My understanding is that planes don't fly directly upside down, and they angle the wing slightly to make a kinda-sorta-airfoil.
How helicopters can turn directly upside down, and fly that way[1], without reversing the direction of their props, that I don't get. (Thinking about it now, I think it turns from a helicopter to a hovercraft? Eg, this is a ground effect?)
Jesus H. Christ, that brings back memories. When I was (much) younger, probably somewhere between 9-13 or thereabouts, I had a brief phase when I really in to "weird stuff." I spent a lot of time reading books about UFO's, ghosts, the Bermuda Triangle, the Philadelphia Experiment, "ancient aliens", the "Oak Island money pit", blah, etc. etc. And the whole Flight 401 thing either figured very prominently in at least one book I read, or it kept re-appearing or both, because I just recalled a whole bunch of profound feelings associated with that story. I remember being really freaked out by it at the time. Enough so that I probably wouldn't have wanted to get on an airplane had I had any reason to fly back then (I didn't).

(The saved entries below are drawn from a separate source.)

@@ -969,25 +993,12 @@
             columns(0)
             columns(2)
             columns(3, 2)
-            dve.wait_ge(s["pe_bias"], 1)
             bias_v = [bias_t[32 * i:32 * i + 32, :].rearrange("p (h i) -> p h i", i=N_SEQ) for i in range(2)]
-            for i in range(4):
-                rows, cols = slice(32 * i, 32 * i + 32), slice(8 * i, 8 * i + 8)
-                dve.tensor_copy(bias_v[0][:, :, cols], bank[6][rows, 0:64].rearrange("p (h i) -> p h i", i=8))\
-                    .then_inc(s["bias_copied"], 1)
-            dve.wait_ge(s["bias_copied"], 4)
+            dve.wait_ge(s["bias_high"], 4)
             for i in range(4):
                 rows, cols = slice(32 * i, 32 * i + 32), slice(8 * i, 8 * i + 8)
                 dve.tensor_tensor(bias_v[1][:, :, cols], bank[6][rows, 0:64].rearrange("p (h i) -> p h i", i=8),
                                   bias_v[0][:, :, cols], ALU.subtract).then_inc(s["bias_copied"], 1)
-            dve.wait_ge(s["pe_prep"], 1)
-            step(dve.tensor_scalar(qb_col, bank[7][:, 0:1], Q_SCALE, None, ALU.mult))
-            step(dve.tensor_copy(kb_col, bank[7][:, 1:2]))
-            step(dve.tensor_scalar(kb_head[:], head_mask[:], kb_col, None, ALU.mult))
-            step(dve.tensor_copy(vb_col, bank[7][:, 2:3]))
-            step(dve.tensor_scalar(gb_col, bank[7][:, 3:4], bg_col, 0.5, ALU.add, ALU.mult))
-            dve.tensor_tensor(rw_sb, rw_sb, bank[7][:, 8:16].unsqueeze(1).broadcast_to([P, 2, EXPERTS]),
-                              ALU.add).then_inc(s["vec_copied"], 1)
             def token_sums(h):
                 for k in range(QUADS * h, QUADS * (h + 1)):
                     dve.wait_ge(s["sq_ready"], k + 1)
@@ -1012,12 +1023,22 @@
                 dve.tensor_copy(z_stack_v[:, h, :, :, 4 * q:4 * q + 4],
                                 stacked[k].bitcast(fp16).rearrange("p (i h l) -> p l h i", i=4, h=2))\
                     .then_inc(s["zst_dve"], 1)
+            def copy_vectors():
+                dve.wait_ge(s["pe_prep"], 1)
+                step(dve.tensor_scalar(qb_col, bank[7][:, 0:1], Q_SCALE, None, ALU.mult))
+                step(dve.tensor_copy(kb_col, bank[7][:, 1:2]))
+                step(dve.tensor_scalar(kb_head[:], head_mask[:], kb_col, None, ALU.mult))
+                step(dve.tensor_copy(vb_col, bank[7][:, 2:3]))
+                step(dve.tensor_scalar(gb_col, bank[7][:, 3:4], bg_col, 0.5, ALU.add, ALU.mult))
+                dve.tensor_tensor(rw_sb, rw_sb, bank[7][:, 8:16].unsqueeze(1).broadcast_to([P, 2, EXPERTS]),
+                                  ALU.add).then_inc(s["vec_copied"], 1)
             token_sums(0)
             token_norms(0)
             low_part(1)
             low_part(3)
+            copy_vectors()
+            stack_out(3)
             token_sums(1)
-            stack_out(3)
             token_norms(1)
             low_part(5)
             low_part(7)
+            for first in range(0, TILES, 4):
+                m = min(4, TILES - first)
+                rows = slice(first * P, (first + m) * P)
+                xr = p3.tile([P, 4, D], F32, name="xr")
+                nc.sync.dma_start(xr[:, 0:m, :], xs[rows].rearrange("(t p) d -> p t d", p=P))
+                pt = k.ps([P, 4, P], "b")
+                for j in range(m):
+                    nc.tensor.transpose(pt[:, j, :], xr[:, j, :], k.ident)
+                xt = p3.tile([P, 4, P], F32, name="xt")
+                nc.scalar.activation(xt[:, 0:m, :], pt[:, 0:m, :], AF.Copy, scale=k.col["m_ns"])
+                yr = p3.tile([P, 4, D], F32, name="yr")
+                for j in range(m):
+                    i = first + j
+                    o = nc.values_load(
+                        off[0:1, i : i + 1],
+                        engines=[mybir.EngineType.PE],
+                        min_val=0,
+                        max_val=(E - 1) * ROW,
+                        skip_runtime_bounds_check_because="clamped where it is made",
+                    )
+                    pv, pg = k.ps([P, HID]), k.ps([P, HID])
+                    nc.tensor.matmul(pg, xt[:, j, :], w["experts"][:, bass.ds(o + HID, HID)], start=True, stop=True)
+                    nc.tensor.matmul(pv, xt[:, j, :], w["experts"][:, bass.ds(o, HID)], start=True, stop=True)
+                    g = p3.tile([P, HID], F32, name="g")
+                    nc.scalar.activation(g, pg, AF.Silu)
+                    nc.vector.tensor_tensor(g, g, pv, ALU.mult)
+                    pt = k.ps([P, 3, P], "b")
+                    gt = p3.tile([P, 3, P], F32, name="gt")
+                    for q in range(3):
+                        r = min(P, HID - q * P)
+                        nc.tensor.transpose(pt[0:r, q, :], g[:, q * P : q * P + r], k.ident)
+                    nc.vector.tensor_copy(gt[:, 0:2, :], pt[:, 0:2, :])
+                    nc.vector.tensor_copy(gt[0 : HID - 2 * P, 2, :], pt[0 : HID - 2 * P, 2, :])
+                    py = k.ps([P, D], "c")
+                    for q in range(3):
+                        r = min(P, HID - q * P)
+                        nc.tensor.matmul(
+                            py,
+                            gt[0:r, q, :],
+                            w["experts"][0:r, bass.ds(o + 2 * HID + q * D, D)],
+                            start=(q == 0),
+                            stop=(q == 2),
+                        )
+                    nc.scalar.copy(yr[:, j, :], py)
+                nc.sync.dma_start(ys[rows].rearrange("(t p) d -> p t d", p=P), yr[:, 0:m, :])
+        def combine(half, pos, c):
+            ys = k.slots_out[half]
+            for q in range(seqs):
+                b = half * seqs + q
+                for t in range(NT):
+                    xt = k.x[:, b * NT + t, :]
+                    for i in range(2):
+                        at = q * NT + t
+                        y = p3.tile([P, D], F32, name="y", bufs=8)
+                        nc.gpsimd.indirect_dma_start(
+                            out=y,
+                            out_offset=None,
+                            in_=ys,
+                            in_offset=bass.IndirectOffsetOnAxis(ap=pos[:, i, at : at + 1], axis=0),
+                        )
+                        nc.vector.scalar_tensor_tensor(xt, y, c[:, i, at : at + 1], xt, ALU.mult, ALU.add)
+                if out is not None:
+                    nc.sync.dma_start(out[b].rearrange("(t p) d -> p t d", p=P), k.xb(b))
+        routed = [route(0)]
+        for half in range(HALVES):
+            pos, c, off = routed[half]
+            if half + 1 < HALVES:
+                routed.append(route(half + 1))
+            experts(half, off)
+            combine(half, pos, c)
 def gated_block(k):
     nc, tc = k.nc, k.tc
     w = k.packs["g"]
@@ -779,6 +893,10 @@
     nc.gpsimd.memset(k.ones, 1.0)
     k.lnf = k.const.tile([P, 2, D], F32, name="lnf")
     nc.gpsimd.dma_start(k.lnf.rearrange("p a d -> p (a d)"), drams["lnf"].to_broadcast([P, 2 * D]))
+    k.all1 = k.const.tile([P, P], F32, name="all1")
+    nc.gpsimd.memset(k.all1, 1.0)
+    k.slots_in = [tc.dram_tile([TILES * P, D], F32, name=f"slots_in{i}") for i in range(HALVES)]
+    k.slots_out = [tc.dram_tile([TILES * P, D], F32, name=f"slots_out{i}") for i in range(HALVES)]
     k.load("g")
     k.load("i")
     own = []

I'd like to say that even back then I mostly didn't really believe all that stuff, but I think maybe I kinda did, at least to a degree. Now I think it's all bollocks, and maybe that's one of the things I miss about being a kid... that sense of fascination with the mysterious and unknown and the sense of possibility that comes with allowing yourself to believe in the Bermuda Triangle, ghosts, yadda yadda.
I'm with you on the last one, and I sometimes wonder whether religious people still have that sense of fascination with the unknown, or with what is possible.
I would like to have that again, if only for a few moments.
Lost souls on Boeing planes isn't too far fetched. Lord Xenu flew in all those thetans on rocket powered DC-8's which were originally made by McDonnell Douglas who merged with Boeing. Basically Snakes on a Plane but with souls and Tom Cruise.
An accidental time traveler traveling slightly out of alignment with their timeline would likely manifest as something we would describe as a ghost, for a brief moment.